Precipitation data were quality checked and any gaps were filled using manual observations from a meteorological station affiliated with the Chinese Bureau of Meteorology, which was located approximately 18 km away from the observation tower.
Rg was quality controlled with spikes deletion. Rg data lower than 0 or higher than 1,300 W m−2 were removed. The data gaps of Rg were filled using the linear interpolation for gaps of less than 2 h, while the remaining data gaps were filled with the MDV method (Falge et al., 2001b).
Rn was also quality checked with spikes deletion used to estimate the energy balance closure. First, short wave radiation data lower than 0 or higher than 1,300 W m−2 were removed. Second, long wave radiation data lower than 100 W m−2 or higher than 600 W m−2 were removed. Only data passing the quality control were used to calculate Rn.
LAI was downloaded from the Moderate Resolution Imaging Spectroradiometer (MODIS) database with a spatial resolution of 500 m and a temporal variation of 4 days (https://modis.ornl.gov/subsetdata). In addition, the pixels from the surrounding 1 km area were also downloaded to avoid potential noises in a single pixel, which all had the same mixed forest. The downloaded LAI were linearly interpolated into a daily scale.
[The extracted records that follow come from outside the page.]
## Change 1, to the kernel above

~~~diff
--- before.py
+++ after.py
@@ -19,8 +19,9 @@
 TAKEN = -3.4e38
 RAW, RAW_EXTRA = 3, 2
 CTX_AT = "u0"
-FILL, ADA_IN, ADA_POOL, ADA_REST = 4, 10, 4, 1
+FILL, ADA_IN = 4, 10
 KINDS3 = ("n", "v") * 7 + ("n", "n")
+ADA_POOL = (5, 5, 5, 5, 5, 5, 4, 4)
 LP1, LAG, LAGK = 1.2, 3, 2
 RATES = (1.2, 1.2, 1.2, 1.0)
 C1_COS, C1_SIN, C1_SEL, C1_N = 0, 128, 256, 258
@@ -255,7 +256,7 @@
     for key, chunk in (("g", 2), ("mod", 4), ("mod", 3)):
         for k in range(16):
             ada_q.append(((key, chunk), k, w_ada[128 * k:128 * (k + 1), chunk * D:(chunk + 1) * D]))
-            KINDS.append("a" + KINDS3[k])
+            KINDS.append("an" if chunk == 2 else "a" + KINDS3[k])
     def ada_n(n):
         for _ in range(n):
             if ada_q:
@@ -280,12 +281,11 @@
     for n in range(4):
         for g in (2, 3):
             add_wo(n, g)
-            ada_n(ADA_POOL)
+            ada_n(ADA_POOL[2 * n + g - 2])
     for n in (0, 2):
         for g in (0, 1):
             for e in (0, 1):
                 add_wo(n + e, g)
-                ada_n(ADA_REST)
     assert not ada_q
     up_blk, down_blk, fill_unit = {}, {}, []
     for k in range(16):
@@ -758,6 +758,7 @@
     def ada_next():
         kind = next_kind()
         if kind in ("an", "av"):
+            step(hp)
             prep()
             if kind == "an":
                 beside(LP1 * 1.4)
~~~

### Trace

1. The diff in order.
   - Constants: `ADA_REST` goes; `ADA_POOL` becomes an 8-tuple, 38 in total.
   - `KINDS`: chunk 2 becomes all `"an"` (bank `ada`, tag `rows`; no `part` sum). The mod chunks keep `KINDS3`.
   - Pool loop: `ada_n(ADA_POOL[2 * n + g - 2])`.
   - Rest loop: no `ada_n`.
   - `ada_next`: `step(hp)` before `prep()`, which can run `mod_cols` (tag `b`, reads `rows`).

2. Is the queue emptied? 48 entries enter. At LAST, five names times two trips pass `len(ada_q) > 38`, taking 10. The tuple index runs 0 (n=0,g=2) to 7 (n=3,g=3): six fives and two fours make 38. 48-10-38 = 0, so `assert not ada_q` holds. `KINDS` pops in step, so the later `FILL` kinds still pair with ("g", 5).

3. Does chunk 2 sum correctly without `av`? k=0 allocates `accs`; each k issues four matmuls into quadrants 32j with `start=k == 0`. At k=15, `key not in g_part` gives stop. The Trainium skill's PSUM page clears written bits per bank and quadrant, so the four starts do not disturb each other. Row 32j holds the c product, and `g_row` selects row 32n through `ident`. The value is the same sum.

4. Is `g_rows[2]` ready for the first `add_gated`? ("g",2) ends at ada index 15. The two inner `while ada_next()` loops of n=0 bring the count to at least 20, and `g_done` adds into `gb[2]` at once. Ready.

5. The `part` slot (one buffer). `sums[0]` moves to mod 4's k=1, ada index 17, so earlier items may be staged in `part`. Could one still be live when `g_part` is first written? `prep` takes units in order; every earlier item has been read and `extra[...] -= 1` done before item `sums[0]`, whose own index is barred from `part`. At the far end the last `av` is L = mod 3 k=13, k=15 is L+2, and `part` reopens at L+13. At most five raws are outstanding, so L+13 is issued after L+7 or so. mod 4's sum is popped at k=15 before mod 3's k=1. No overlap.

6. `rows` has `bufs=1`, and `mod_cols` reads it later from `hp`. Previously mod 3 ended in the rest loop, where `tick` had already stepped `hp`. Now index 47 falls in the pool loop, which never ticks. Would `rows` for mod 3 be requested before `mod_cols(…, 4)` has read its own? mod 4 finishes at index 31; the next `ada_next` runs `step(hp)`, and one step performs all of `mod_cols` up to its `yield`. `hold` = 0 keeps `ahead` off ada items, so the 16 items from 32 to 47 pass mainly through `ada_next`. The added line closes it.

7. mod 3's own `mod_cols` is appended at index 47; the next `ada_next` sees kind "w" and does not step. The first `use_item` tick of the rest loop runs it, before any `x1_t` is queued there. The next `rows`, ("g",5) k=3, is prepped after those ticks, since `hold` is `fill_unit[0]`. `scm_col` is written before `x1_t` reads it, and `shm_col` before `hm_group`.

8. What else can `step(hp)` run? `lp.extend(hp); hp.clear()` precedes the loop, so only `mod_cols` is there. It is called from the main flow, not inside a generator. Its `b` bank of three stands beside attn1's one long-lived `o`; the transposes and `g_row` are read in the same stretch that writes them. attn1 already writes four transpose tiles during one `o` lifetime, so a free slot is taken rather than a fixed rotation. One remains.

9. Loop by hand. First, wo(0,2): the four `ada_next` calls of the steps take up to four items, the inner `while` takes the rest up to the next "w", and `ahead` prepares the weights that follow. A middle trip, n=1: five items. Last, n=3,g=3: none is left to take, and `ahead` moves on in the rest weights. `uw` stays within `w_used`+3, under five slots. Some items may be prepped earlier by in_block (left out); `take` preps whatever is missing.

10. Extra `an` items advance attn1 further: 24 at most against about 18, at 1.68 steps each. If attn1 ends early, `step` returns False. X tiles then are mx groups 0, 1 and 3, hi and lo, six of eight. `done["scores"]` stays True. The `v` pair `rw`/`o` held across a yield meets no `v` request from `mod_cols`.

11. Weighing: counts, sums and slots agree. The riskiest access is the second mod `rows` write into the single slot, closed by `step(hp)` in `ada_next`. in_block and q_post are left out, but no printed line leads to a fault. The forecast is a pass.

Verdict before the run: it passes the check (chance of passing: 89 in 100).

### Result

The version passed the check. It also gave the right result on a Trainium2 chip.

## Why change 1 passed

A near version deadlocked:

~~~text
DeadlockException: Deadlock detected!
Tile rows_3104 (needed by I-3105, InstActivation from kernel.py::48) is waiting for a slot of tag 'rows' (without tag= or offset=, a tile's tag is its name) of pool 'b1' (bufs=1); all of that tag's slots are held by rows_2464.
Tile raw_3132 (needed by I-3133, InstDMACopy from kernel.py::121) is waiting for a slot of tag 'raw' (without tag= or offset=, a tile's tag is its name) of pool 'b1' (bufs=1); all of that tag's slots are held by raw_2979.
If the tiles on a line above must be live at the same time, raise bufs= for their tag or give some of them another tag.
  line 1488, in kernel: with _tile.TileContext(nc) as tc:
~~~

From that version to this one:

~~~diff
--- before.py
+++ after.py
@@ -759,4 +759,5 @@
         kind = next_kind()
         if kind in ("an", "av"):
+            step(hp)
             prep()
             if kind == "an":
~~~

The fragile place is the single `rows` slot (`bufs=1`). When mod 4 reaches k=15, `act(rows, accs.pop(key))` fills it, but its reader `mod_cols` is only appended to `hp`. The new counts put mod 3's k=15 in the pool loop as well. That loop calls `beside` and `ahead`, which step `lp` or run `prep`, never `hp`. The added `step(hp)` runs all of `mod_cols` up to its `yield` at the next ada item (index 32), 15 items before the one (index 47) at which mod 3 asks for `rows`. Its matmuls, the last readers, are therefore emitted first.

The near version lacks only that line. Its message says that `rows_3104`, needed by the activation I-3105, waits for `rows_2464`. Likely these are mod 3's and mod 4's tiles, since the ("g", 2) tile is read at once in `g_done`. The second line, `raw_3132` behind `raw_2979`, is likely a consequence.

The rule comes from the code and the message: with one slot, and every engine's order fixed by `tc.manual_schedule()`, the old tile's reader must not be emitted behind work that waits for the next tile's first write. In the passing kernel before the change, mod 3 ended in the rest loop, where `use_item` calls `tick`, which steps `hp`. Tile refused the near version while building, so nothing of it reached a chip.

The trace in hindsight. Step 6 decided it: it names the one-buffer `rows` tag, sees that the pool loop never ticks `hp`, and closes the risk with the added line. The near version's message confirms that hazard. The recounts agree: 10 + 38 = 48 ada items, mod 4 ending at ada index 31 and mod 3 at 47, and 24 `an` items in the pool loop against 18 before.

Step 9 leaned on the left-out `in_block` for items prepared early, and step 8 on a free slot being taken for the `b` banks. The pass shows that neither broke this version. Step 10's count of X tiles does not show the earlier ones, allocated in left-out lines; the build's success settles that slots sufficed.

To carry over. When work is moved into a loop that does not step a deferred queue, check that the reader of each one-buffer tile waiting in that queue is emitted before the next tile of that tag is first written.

Energy balance closure assessment
We quantified the energy balance closure using two methods to validate the performance of the eddy covariance measurements. The first method derived the linear regression between the half-hour dependent flux variables (LE + H) and the available energy (Rn − G) from the ordinary least squares (OLSs) relationship (Li et al., 2005). The regression coefficients, including the slope and the intercept, were used to evaluate the performance of energy balance closure. The ideal closure was reflected by a one slope and a zero intercept. The second method derived the cumulative sum of LE + H and available energy (Rn − G) over measuring period and calculated the energy balance ratio (EBR) as follows:
Only data directly measured and passing the quality control were used to calculate the energy balance closure. All available data were first potted to generate the energy balance closure during the measuring period. Then the whole year was divided into the active growing season (May-October) and the non-growing season (November to April), to generate the energy balance closure at different seasons.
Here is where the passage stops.